Une attention particulière donne à Woe to Live On un pouvoir considérable et une partie de l'autorité d'une parabole. Cette focalisation crée également des difficultés au cœur même. Sans qu'on le connaisse mieux (son passé, ses convictions), Jake Roedel n'est pas très attachant. Son changement de caractère, provoqué par une surcharge de morosité, n'est pas convaincant. Jake Roedel n'est que la brute la plus sensible parmi les brutes.

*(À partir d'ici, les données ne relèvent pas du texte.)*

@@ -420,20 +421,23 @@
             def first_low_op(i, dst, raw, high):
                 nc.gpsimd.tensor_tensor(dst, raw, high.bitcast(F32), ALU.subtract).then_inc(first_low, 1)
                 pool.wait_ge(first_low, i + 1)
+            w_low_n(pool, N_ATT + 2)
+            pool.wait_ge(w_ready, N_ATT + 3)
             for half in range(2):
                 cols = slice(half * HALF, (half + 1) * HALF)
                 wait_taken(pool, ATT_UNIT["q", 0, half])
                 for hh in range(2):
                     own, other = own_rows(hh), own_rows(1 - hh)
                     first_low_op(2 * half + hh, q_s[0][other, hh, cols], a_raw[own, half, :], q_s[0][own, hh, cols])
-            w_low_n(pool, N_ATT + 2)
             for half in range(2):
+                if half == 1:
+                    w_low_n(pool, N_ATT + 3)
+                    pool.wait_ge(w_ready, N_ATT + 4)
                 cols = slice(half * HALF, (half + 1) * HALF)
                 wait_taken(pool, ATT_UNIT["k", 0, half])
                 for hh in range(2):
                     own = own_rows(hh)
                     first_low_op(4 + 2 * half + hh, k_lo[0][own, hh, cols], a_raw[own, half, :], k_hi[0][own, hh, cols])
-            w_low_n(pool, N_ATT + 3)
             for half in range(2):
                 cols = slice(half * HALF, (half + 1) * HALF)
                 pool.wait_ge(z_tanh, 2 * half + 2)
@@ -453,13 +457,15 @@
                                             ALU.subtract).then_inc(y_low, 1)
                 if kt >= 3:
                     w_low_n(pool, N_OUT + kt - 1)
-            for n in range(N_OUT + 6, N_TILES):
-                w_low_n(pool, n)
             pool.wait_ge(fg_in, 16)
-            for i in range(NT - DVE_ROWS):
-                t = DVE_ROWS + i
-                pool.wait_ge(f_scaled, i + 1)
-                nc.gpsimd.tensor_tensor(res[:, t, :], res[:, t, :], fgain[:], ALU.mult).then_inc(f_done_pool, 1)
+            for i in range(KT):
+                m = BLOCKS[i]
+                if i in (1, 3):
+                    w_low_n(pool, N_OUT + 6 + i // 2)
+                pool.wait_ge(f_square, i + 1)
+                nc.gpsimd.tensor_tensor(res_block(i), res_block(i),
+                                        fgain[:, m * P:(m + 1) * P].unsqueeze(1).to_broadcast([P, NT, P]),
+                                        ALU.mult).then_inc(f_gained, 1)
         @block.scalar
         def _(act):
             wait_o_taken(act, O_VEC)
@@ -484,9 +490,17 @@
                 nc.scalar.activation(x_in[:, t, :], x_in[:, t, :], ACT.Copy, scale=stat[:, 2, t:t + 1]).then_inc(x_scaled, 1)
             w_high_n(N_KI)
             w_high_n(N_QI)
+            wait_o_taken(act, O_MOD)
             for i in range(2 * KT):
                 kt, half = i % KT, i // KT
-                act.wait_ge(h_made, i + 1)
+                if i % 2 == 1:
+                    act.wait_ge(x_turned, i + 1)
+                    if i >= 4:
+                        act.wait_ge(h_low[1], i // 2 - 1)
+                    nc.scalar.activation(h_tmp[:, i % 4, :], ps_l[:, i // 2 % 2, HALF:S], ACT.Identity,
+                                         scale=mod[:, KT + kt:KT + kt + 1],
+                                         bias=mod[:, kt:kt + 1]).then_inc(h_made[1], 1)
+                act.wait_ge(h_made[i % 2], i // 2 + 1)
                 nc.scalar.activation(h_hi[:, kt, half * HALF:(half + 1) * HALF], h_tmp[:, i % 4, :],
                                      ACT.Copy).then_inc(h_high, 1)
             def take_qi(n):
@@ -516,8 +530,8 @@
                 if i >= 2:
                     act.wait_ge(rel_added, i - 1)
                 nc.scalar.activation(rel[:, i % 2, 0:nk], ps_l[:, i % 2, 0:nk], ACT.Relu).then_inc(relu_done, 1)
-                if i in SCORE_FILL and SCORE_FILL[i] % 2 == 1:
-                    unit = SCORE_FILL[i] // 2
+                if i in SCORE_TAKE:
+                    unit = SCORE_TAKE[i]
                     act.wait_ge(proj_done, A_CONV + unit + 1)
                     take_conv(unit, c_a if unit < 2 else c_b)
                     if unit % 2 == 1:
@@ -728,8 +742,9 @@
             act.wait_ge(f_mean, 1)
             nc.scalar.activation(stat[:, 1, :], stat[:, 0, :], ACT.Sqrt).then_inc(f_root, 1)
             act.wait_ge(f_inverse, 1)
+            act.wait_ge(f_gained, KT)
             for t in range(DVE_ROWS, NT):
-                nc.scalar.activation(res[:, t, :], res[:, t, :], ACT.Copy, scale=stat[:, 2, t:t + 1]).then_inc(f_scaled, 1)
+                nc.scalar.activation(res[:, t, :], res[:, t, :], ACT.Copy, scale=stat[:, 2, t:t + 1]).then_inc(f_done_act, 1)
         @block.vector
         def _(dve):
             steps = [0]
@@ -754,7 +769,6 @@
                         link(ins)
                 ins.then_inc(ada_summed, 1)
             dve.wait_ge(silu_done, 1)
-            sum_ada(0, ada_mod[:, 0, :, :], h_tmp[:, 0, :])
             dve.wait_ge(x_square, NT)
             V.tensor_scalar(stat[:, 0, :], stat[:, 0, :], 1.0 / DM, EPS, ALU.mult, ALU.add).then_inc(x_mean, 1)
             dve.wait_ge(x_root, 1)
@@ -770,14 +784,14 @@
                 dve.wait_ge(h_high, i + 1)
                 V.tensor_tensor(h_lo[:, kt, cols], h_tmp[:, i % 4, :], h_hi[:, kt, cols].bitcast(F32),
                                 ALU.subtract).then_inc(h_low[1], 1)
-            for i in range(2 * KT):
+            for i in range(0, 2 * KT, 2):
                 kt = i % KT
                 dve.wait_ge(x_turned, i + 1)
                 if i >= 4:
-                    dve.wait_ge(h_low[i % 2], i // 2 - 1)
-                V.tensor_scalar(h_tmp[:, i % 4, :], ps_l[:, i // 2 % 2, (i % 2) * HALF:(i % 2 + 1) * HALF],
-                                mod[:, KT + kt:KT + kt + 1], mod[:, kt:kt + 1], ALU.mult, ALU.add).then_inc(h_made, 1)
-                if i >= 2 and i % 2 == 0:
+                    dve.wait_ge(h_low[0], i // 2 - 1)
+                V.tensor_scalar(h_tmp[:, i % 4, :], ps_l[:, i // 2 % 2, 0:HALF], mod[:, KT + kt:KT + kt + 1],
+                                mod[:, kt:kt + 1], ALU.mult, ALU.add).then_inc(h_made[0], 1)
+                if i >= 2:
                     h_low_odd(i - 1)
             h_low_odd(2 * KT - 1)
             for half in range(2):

Ces quelques Irréguliers qui ont survécu à la guerre civile et publié des mémoires ont présenté de nombreuses justifications. La justice était un favori. L'autodétermination était un thème populaire, et tout le monde a écrit sur l'honneur. Certains bavardaient sur les « actes chevaleresques » et la « défense de la féminité du Sud ». Leurs points de vue peuvent sembler étranges et peu attrayants aujourd'hui, mais ces hommes les ont tenus - généralement jusqu'à la mort.

Certains des Irréguliers se considéraient comme des chevaliers des temps modernes. Malheur à vivre suggère qu'ils étaient des meurtriers. :: Donald McCaig est l'auteur des romans 'Nop's Trials' et 'The Man Who Made the Devil Glad'.